Q: Is there any specific incentive to cover the risks related to R&D research?

A: We are offering grants for up to Y1bn for companies doing experimental research and establishing R&D centres, and have already backed 11 projects.

Q: What other sectors offer opportunities for foreign investors?

A: Medicine and medical equipment is another sector with opportunities for foreign investors. Japan has an ageing population, which means a huge demand for the industry. And the government has liberalised the development of new drugs, making approval periods shorter.

Tourism-related sectors also have potential. We have many tourists, with Chinese and Singaporean companies servicing visitors from their countries. For hotels, travel agents, finance and other related services, it’s a very promising sector.

Q: Japan is perceived as an expensive place to live and do business in. Is this hampering its FDI potential?

A: This is an obsolete idea. Tokyo’s cost comparison with cities such as Hong Kong, Singapore and Shanghai is very competitive, which means that other second-tier cities are even more competitive.
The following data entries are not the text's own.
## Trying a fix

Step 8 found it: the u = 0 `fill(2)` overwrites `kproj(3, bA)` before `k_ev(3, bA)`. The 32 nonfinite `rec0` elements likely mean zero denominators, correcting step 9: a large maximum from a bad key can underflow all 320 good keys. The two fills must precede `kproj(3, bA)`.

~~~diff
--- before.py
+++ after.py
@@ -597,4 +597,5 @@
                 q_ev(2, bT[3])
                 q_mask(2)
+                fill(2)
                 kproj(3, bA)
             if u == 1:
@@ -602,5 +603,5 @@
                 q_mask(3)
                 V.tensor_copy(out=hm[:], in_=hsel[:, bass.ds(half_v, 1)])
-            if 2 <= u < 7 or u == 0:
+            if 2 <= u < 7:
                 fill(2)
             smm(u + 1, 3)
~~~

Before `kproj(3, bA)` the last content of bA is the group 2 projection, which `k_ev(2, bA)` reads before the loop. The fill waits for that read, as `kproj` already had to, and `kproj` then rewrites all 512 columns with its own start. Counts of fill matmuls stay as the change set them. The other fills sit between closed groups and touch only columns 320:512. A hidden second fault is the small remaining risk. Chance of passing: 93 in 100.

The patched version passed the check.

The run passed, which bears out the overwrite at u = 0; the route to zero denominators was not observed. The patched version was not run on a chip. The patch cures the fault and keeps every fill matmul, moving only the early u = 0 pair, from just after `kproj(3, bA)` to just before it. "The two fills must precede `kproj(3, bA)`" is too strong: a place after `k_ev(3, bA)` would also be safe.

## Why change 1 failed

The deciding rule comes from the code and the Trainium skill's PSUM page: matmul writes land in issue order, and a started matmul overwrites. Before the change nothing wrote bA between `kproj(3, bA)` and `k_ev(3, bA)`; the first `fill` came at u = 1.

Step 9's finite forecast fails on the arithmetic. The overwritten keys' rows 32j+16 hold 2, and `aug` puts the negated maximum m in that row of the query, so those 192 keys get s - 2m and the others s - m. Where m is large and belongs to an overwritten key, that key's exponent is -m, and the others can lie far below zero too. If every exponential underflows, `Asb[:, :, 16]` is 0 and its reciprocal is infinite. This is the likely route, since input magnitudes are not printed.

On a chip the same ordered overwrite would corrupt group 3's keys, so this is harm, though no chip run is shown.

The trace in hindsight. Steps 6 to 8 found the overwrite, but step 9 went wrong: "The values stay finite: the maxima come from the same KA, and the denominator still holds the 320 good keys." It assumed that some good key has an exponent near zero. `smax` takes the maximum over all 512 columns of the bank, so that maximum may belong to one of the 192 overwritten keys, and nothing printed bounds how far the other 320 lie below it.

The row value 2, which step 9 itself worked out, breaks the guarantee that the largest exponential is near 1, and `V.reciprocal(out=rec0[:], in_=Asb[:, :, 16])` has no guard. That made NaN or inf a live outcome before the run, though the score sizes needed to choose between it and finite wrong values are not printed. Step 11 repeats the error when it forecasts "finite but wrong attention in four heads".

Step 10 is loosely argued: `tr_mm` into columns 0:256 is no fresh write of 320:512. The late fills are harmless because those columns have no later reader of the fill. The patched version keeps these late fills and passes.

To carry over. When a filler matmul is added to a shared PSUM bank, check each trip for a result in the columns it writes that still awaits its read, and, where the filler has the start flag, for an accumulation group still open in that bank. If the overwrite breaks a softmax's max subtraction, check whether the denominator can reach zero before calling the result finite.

Foreigners tend to see Japan as expensive, but costs are not that high, and since deregulation was introduced, the business environment surrounding foreign companies has dramatically changed.

Q: How can foreign investors bridge the culture gap that is also perceived as a challenge to develop partnerships with local businesses?

A: It’s not easy, but if Japanese companies become more familiar with foreign peers, then cultural differences in fields such as corporate governance will disappear. Our SMEs have cutting-edge technology, but they are unfamiliar with foreign companies – this will gradually disappear moving forward.

The TPP agreement [could give] them a very important chance to change their mindset. Potentially their market [would be] not only Japan but a market of 3 billion [on both sides of the Pacific Ocean]. I understand TPP is difficult to ratify [in the US], but I think it will [come into effect]. (NB: This interview was given before Donald Trump won the US presidential election.)

Q: Tokyo is hosting the 2020 Olympic games. Is this another chance for Jetro to promote the country’s business proposition abroad?

A: This is a great chance to disseminate information regarding Japan. We are trying to deliver the message and the Olympics offer a great chance for the government and companies to share their thinking and to spread the word. The UK has been very successful in doing this with the games in London; we want to do the same.